Instantial neighborhood logic (INL) is classical propositional logic enriched by a two-sorted operator $\Box$. In a neighborhood model, a formula like $\Box(\alpha_1,\ldots,\alpha_j;\alpha_0)$ (for an arbitrary natural number $j$) means that, the current point has a neighborhood in which $\alpha_0$ universally holds and none of $\alpha_1,\ldots ,\alpha_j$ universally fails. Setting $j = 0$, it reduces to the known `monotone neighborhood logic'. This talk starts from INL's semantics, which naturally leads to its tableau system. Turning the tableau up-side-down, a hyper-sequent calculus arises, and with some indexical care, so does a (regular) sequent calculus G3inl.

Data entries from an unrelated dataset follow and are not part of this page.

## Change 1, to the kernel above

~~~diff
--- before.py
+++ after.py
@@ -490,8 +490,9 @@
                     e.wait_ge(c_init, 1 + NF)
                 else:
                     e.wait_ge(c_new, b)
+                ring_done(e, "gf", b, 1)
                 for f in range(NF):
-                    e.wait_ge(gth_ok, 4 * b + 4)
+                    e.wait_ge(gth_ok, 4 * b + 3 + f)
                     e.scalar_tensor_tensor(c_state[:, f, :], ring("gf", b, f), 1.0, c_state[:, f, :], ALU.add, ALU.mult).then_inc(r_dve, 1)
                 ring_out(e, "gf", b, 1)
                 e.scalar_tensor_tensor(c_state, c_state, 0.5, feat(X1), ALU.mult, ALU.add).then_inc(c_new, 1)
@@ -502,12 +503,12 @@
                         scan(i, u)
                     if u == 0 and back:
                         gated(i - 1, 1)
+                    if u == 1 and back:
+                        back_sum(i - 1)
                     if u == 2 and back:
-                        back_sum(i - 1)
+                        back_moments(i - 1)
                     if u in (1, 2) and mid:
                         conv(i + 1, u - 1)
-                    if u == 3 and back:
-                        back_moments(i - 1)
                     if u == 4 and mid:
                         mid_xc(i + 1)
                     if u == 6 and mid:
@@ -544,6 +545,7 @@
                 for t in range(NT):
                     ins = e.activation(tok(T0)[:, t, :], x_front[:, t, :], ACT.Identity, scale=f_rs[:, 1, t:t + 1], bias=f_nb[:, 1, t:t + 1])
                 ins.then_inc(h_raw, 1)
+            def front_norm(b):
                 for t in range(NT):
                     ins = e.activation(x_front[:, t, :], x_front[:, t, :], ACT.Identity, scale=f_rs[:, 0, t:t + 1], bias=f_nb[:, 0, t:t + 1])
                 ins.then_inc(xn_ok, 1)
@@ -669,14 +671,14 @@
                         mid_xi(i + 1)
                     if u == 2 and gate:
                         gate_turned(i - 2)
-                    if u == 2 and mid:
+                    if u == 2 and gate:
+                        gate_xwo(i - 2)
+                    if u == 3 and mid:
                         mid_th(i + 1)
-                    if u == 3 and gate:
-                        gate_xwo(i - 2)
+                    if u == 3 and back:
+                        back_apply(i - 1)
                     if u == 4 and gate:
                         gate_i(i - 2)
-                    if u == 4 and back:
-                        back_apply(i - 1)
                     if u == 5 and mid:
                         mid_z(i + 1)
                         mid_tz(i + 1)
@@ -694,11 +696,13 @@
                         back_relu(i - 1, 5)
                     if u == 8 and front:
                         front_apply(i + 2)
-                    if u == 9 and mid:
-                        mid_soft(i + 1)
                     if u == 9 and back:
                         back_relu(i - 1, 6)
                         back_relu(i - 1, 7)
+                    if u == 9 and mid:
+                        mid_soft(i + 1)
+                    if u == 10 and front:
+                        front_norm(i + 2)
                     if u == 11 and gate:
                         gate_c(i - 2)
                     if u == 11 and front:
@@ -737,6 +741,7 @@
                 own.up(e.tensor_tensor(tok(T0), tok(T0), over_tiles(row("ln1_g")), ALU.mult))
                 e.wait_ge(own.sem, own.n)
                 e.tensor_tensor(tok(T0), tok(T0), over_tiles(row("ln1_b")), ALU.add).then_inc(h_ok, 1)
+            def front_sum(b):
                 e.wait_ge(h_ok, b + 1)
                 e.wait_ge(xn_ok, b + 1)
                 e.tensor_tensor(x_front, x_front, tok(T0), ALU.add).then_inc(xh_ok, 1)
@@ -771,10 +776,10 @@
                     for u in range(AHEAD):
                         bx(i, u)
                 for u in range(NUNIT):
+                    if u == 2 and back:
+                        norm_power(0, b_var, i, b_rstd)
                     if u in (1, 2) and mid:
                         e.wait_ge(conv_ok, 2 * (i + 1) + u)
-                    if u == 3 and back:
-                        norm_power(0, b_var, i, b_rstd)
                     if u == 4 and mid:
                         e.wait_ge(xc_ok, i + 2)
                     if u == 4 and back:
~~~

We conclude the talk by showing how a splitting version of G3inl helps in proving INL's Lyndon interpolation property constructively.

January 11, 14

Will Johnson, Fudan University

Time: 14:00 - 16:00. Location: HGW2403.

$dp$-minimal fields I and II

The class of NIP theories generalizes the class of stable theories.  On NIP structures, there is a well-behaved cardinal-valued rank on type-definable sets, known as "$dp$-rank."  Structures of $dp$-rank 1 are called "$dp$-minimal." The class of $dp$-minimal structures includes the well-studied classes of strongly minimal and $o$-minimal structures, as well as several theories of valued fields including the $p$-adics.  In the first talk, we review the basic theory of NIP, VC-minimality, and $dp$-rank, explaining why {strong, $o$-, VC-}minimality implies $dp$-minimality implies NIP.  We also review some of the useful machinery available in NIP theories, namely $G^{00}$, honest definitions, and the subadditivity of $dp$-rank.  In the second talk, we use this machinery to construct a canonical field topology on any $dp$-minimal field.  We sketch how this leads to a classification of $dp$-minimal fields up to elementary equivalence in the language of rings.  For example, it turns out that every VC-minimal field is real closed or algebraically closed.